#### Entries provided ####

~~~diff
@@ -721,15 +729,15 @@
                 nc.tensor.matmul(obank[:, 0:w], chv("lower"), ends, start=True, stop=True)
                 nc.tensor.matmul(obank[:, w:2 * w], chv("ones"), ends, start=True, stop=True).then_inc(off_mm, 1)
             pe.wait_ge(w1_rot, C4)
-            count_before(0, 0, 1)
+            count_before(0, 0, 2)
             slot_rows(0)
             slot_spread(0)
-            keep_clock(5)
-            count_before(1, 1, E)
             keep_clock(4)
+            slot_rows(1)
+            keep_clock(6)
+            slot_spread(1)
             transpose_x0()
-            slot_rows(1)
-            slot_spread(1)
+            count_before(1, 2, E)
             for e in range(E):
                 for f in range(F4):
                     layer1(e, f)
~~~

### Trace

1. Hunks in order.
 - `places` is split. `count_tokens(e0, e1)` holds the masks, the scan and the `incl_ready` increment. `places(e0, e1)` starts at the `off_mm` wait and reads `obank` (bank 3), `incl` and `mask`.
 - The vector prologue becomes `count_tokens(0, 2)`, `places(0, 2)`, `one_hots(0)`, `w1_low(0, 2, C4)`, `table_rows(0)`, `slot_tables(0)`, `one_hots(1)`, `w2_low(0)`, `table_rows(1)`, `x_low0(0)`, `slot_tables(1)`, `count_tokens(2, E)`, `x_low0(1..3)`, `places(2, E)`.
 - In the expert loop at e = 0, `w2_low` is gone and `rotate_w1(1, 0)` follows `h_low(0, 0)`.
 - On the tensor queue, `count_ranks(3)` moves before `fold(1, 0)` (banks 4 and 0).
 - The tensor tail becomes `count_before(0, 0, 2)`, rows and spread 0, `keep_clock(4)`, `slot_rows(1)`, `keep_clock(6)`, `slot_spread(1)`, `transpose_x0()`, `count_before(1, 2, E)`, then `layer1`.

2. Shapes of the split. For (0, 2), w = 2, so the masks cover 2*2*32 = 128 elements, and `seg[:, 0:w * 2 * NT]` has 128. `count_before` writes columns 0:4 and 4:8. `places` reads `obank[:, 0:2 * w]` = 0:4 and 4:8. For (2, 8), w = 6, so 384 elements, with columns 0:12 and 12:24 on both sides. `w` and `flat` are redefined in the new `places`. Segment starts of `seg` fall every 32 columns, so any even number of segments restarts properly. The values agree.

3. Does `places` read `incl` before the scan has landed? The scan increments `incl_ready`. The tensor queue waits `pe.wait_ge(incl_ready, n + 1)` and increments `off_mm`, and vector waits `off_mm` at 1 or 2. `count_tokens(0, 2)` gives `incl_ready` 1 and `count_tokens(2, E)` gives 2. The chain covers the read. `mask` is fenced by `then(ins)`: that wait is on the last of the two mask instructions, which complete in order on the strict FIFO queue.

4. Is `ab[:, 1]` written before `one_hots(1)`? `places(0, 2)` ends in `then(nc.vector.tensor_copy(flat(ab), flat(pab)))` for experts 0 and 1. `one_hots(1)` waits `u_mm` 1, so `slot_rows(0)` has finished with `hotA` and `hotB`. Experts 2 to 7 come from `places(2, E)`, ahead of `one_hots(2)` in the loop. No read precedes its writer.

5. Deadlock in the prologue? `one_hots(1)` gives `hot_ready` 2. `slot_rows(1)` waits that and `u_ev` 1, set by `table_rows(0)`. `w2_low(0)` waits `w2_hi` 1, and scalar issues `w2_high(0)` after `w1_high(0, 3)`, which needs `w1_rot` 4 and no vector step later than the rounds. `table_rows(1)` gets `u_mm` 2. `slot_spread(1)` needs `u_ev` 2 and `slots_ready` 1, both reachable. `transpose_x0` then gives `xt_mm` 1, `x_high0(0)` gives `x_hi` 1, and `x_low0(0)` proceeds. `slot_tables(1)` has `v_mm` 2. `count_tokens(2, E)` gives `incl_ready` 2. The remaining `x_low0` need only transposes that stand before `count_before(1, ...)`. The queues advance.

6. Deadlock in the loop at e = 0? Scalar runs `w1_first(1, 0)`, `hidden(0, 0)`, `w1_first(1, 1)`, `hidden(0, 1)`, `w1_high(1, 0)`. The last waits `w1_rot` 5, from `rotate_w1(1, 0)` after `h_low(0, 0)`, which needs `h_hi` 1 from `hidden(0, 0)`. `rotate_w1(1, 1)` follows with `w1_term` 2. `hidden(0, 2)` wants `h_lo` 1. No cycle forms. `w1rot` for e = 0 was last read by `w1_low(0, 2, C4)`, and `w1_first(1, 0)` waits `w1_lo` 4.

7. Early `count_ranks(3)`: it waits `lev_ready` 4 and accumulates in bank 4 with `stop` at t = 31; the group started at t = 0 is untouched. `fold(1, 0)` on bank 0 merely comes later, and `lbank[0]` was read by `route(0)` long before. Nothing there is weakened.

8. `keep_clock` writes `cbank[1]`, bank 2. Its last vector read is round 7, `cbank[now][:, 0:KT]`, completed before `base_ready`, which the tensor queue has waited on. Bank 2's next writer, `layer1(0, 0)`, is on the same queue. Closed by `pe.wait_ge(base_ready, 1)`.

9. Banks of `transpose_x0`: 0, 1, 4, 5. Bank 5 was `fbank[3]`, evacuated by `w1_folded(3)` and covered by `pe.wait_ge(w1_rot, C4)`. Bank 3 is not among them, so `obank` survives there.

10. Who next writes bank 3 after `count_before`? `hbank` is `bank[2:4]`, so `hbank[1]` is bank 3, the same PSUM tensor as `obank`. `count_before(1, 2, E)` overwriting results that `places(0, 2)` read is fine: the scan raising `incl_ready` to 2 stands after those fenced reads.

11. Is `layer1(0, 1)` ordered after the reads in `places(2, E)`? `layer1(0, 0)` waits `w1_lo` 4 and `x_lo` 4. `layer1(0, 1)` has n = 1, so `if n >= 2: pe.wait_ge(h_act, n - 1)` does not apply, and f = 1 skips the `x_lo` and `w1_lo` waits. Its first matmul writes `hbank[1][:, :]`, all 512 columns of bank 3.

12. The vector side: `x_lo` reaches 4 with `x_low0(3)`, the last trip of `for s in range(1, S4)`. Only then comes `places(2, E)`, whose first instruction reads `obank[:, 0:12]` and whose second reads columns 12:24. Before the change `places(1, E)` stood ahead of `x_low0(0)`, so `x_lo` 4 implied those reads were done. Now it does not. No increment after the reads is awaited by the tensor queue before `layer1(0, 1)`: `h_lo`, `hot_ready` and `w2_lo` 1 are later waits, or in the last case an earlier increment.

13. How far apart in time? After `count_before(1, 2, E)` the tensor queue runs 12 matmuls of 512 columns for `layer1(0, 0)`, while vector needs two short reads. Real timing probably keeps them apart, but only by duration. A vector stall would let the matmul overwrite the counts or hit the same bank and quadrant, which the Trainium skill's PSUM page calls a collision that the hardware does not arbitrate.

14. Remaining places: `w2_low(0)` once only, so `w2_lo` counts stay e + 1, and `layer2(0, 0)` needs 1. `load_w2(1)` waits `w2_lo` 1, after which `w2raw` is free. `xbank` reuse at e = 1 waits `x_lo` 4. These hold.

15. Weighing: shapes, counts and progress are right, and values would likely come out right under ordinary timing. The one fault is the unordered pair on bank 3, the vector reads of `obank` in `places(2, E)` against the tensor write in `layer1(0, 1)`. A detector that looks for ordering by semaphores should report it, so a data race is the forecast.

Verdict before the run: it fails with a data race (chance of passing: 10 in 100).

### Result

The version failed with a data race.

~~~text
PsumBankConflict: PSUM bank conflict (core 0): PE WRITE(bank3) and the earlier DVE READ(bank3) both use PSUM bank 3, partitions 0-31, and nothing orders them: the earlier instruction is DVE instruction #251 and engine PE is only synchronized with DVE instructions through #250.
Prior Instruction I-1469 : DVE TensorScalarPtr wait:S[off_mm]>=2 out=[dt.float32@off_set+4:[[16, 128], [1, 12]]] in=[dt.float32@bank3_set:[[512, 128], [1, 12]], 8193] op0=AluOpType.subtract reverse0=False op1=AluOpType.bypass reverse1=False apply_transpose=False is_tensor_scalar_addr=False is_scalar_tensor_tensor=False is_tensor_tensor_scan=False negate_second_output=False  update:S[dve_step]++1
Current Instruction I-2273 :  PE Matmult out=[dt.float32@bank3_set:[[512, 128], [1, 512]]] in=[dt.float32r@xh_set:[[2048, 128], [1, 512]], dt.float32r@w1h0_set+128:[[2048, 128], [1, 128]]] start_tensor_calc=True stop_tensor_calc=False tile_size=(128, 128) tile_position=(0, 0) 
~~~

####
#### Entries provided ####

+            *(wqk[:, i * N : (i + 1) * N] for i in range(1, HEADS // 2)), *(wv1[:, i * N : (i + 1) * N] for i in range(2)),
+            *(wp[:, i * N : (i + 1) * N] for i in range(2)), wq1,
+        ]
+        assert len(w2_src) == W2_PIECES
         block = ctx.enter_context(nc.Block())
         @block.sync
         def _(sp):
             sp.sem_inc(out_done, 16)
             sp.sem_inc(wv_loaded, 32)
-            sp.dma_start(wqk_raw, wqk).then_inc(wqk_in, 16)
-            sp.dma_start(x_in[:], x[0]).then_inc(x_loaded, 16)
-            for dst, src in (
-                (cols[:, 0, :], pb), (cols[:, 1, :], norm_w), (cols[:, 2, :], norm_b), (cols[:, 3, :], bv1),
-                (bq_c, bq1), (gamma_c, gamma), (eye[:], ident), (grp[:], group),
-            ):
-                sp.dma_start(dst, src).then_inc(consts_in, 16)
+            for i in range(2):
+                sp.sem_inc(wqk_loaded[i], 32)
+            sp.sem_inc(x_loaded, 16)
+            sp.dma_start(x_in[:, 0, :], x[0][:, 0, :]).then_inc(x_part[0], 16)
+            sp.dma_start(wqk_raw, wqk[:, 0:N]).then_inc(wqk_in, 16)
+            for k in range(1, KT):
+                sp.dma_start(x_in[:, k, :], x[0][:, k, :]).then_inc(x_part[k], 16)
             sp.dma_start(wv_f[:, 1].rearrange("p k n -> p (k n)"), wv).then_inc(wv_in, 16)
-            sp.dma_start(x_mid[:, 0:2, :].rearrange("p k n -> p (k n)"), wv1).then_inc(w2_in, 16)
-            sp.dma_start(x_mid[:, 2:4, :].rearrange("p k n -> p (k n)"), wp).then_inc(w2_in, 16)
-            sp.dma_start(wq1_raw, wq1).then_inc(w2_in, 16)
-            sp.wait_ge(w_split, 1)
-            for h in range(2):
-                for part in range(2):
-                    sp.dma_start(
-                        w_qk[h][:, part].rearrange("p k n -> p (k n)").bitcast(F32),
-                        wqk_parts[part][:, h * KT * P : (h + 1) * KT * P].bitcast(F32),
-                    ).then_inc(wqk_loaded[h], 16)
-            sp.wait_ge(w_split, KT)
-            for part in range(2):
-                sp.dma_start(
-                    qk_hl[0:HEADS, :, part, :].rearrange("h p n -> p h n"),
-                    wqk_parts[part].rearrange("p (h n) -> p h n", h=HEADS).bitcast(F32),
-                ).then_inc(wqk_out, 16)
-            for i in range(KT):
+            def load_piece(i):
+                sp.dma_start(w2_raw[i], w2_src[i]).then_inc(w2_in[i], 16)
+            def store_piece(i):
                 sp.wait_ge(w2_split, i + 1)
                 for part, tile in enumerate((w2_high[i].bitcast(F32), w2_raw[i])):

####

Exercise requirements:
Count the lines above in which the string "becomes" occurs, and write the number with no other text.

Answer space:
2